Why The COVID-19 Positivity Rate Might Not Be The Best Measure For Texas’ Reopening

Outdated systems, clerical errors and miscommunication between the state and testing facilities left thousands of tests uncounted, skewing the metric Gov. Greg Abbott relies on for reopening decisions.

By Jill Ament & Caroline CovingtonAugust 25, 2020 12:01 pm,

Texas Gov. Greg Abbott is relying on a metric that’s proving to be unreliable to decide whether to resume reopening the state.

Houston Chronicle state politics reporter, Cayla Harris, told Texas Standard that Abbott won’t continue with reopening until the state’s “positivity rate” is at 10% or lower, but there’s a backlog of thousands of COVID-19 tests that still need to be processed. Without those tests included, the positivity rate is unreliable.

“Right now, it’s at about 16%, but this number has been all over the place for the past week and a half,” Harris said. “This number is kind of crazy because of this testing backlog.”

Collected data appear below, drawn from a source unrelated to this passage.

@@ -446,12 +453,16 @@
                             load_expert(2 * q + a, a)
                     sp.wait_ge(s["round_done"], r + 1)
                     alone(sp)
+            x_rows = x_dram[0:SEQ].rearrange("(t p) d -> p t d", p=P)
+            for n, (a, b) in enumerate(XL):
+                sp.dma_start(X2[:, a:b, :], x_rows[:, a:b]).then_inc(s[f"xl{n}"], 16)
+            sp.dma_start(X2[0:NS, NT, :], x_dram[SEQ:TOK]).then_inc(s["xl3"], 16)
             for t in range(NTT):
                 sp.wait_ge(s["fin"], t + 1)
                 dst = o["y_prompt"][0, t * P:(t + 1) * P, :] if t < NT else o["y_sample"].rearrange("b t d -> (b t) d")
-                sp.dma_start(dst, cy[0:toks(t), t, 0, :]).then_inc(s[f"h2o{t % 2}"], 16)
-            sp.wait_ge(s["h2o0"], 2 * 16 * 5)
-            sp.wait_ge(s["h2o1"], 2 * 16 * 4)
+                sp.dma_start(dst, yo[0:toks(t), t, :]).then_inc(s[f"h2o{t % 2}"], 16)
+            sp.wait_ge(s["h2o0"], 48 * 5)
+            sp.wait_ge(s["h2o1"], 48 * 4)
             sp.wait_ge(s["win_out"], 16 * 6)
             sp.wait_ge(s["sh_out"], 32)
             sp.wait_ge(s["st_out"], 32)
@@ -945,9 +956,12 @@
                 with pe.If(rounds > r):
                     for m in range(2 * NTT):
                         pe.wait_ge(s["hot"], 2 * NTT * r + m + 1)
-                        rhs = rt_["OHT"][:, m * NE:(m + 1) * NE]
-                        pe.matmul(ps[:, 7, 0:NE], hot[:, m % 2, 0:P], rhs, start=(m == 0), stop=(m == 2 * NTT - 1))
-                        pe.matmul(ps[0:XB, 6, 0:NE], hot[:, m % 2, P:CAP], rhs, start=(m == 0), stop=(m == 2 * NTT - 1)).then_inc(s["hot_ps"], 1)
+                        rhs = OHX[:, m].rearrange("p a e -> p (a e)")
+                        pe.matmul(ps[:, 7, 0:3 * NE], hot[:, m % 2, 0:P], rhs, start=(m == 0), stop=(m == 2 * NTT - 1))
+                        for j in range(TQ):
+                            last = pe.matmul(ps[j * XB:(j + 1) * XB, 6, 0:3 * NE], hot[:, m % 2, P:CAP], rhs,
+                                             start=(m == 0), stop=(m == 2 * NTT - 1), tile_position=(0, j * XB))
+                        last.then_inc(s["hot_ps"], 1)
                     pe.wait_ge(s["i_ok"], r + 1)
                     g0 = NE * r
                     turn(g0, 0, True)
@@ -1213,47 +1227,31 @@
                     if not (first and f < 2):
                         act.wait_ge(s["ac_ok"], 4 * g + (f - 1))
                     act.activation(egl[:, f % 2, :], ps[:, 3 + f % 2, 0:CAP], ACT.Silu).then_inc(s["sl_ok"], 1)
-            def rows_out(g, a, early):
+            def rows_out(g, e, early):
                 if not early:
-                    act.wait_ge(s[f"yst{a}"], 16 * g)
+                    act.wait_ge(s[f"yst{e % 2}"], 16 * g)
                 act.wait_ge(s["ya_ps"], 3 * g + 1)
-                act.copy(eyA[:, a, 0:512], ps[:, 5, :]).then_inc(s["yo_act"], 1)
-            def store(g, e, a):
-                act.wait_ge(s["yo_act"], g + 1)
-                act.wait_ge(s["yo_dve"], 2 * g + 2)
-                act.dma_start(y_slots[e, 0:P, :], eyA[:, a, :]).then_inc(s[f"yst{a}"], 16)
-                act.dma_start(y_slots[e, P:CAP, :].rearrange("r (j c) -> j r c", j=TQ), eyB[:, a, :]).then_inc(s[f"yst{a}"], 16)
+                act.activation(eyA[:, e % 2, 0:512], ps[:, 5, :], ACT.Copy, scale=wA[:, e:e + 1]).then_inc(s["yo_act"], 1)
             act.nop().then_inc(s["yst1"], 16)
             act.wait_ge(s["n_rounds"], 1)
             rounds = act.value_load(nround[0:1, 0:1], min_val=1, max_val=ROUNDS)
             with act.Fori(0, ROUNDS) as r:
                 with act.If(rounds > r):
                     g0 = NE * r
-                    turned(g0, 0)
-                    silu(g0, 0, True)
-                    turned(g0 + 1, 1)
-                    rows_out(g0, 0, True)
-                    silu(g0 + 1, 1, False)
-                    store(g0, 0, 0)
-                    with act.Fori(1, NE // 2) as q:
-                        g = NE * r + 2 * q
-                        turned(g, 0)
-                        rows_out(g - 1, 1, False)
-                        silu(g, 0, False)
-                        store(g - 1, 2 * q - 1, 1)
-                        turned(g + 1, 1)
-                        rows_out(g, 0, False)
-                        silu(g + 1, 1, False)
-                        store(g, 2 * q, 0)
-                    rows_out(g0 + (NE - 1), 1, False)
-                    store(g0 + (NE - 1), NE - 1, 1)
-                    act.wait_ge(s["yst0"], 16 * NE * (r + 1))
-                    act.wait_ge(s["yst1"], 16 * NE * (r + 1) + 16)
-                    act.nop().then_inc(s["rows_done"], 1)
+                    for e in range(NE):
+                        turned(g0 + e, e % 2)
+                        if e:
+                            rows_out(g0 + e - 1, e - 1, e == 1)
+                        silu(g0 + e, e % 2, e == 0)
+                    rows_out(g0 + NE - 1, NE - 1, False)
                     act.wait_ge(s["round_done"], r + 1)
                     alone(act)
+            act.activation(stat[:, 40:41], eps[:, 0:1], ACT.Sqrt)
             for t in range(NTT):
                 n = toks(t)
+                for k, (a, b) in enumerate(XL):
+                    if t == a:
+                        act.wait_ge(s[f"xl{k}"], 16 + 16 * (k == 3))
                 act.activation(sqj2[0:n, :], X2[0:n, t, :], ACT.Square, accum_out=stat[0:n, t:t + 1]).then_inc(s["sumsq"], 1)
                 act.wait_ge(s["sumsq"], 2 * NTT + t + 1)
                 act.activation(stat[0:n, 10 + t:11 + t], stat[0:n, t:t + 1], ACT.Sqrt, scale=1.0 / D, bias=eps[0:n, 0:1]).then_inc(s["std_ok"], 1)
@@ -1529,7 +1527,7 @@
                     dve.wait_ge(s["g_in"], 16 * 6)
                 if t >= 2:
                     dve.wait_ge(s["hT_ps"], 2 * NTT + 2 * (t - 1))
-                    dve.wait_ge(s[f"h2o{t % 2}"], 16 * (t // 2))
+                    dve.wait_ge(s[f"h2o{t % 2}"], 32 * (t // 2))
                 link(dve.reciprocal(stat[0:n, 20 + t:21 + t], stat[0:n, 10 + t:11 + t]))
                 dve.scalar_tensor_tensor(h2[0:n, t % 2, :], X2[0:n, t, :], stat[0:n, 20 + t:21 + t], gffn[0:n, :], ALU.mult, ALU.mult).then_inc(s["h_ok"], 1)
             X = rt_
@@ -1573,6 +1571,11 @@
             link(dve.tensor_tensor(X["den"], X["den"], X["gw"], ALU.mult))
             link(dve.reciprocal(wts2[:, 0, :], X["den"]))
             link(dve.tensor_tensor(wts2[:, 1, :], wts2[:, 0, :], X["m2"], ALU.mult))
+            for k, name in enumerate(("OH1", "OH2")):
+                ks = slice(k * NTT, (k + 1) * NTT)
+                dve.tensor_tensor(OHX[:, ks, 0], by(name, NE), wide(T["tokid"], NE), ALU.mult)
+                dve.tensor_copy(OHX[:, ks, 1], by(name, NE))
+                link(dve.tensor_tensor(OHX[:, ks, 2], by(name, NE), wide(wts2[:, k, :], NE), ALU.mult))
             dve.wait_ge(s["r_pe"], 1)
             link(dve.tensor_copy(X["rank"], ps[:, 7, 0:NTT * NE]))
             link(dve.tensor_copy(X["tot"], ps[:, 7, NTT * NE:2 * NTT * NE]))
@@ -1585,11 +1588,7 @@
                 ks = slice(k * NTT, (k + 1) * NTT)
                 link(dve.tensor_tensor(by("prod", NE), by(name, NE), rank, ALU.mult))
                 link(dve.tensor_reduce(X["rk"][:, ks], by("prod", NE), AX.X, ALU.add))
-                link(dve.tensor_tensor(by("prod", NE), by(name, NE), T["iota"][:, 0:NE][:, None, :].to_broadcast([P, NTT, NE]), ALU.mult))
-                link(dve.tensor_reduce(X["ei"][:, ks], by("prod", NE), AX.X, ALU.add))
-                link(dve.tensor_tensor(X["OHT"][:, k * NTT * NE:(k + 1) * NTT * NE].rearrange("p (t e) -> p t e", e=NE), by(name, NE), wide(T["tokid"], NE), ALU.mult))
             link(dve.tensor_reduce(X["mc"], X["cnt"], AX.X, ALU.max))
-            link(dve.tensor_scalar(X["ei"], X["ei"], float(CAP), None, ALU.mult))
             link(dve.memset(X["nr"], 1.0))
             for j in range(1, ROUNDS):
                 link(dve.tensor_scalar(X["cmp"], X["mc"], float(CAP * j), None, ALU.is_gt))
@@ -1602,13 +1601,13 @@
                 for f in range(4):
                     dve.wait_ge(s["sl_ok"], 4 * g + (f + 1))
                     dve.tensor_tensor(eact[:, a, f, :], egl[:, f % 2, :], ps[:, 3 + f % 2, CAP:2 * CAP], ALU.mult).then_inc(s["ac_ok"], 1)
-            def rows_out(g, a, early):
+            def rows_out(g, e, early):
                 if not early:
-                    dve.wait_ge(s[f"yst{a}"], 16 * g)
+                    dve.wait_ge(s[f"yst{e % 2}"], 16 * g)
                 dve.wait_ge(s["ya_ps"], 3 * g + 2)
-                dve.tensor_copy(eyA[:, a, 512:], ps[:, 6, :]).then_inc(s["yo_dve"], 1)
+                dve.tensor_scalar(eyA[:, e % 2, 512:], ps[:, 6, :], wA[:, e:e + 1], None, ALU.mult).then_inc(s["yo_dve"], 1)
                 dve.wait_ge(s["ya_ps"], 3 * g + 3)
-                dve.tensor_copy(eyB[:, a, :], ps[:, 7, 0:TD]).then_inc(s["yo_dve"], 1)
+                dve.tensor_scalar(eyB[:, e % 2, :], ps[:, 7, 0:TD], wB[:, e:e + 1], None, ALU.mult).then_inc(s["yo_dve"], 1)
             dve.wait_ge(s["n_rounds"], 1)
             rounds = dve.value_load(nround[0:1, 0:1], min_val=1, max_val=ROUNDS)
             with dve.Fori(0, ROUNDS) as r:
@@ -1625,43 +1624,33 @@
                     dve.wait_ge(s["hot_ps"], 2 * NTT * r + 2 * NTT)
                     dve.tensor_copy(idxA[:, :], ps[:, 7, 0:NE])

Texas is trying to work through that backlog, which amounted to about 350,000 uncounted tests from July, plus another 500,000 tests from private labs that date back as far as March.

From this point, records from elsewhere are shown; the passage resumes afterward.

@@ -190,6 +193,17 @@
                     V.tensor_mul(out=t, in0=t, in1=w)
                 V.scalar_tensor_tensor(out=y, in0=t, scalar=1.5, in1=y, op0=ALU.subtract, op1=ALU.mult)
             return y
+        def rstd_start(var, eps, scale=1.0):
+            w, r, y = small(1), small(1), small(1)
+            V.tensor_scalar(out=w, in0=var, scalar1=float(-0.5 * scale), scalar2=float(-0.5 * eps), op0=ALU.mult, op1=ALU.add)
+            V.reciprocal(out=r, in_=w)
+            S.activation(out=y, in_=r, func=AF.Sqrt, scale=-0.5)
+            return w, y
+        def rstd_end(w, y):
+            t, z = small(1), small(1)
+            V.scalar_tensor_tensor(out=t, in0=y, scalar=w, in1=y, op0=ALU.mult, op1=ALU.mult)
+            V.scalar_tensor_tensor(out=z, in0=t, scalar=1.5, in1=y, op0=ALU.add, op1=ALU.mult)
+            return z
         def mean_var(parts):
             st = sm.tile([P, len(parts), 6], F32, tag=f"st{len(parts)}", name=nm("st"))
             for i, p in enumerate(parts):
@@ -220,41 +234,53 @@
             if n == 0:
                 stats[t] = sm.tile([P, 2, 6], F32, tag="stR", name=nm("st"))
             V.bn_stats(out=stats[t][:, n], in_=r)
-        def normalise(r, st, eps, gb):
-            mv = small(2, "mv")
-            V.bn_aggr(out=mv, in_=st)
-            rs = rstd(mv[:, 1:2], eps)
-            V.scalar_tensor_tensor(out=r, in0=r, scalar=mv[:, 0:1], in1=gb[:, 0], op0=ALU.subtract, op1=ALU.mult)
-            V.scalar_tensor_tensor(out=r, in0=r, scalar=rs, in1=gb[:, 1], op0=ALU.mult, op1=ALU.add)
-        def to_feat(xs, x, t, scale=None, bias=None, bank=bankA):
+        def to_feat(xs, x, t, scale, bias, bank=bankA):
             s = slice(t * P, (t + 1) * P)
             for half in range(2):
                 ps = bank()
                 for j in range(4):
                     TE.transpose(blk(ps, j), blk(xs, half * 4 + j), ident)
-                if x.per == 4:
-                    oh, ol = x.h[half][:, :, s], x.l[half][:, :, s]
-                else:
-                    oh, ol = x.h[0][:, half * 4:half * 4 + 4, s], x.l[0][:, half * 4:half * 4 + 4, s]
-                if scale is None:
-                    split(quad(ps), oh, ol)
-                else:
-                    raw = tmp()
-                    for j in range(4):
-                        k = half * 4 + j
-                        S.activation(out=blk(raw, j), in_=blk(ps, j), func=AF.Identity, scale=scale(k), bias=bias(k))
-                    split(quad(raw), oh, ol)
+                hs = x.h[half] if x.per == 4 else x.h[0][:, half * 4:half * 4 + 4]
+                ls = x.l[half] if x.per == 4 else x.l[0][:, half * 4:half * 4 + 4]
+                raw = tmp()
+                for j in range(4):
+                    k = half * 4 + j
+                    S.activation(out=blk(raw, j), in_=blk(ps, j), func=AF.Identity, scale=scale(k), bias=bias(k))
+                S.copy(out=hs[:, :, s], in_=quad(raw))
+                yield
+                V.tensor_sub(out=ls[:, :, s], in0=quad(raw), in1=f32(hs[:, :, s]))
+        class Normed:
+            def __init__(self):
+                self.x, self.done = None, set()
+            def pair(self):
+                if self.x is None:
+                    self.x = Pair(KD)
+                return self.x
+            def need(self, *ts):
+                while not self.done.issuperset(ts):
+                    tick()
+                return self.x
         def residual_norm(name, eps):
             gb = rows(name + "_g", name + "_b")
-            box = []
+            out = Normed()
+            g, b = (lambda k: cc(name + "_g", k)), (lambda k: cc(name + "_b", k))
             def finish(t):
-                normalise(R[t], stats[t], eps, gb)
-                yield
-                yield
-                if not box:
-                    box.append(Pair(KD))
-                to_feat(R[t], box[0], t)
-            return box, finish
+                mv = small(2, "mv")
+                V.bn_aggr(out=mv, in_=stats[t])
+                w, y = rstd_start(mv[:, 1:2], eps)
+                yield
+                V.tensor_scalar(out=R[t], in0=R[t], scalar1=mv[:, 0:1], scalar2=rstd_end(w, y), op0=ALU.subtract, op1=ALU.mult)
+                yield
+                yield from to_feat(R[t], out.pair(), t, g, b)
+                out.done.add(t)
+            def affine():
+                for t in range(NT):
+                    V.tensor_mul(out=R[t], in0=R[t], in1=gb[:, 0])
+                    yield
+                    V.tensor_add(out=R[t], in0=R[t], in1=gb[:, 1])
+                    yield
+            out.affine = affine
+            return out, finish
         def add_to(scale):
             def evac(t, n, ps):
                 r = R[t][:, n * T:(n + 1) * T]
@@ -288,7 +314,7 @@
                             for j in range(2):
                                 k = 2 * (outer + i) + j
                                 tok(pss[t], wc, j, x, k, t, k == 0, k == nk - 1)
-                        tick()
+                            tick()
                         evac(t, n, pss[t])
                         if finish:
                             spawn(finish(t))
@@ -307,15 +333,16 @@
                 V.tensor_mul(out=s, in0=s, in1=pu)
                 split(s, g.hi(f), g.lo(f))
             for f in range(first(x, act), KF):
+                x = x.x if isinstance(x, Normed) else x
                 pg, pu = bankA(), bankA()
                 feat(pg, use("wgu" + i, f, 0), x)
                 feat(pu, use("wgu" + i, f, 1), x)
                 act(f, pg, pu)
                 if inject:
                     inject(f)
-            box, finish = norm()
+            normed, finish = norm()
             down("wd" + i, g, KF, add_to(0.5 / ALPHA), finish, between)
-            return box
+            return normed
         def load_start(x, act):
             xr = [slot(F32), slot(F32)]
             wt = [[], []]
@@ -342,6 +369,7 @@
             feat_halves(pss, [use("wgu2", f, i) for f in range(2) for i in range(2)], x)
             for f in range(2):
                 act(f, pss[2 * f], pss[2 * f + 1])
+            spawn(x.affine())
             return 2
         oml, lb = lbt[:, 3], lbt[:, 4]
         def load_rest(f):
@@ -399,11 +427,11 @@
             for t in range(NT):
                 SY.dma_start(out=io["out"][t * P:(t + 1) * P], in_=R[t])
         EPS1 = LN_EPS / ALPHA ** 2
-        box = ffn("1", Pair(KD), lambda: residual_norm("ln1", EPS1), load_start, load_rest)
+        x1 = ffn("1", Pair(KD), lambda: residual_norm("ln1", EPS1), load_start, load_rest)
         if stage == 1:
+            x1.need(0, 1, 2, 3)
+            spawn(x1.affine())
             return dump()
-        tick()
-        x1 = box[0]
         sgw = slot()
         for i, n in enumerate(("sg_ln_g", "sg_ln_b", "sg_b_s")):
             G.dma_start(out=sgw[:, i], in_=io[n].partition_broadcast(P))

There’s various reasons, Harris said, why so many tests haven’t been counted in a timely fashion. One reason could be clerical errors by testing facilities; another could be confusion about the proper way for facilities to report those test results to the state. There were also limits to how many test results the Texas Department of State Health Services, the agency collecting COVID-19 testing data, could process at a time.

“Throughout the month of July, the state had this outdated processing system, and they couldn’t process more than 48,000 tests a day, even though somewhere around 65,000 people were being tested every day,” Harris said.

Once the state did include those results, the positivity rate spiked in early August.

“We haven’t really seen the impact of these backlogs until this month,” Harris said.

State officials expect to clear the backlog soon, and after that, they say the positivity rate should be more accurate. But Harris said the “data dump” of all of these backlogged test results going back several months means the severity of the COVID-19 outbreak in Texas may have been underestimated, especially earlier this summer.

Harris said there are other ways to evaluate the spread of the coronavirus that might be more reliable than the positivity rate – including looking at the number of hospitalizations and deaths. County positivity rates might also be a more accurate measure of the virus’ spread than the statewide rate.

“They [counties] get results from labs, and that data is accurate because they’re vetting each of the numbers individually,” Harris said. “That is promising as well; it’s really just problems at the state level.”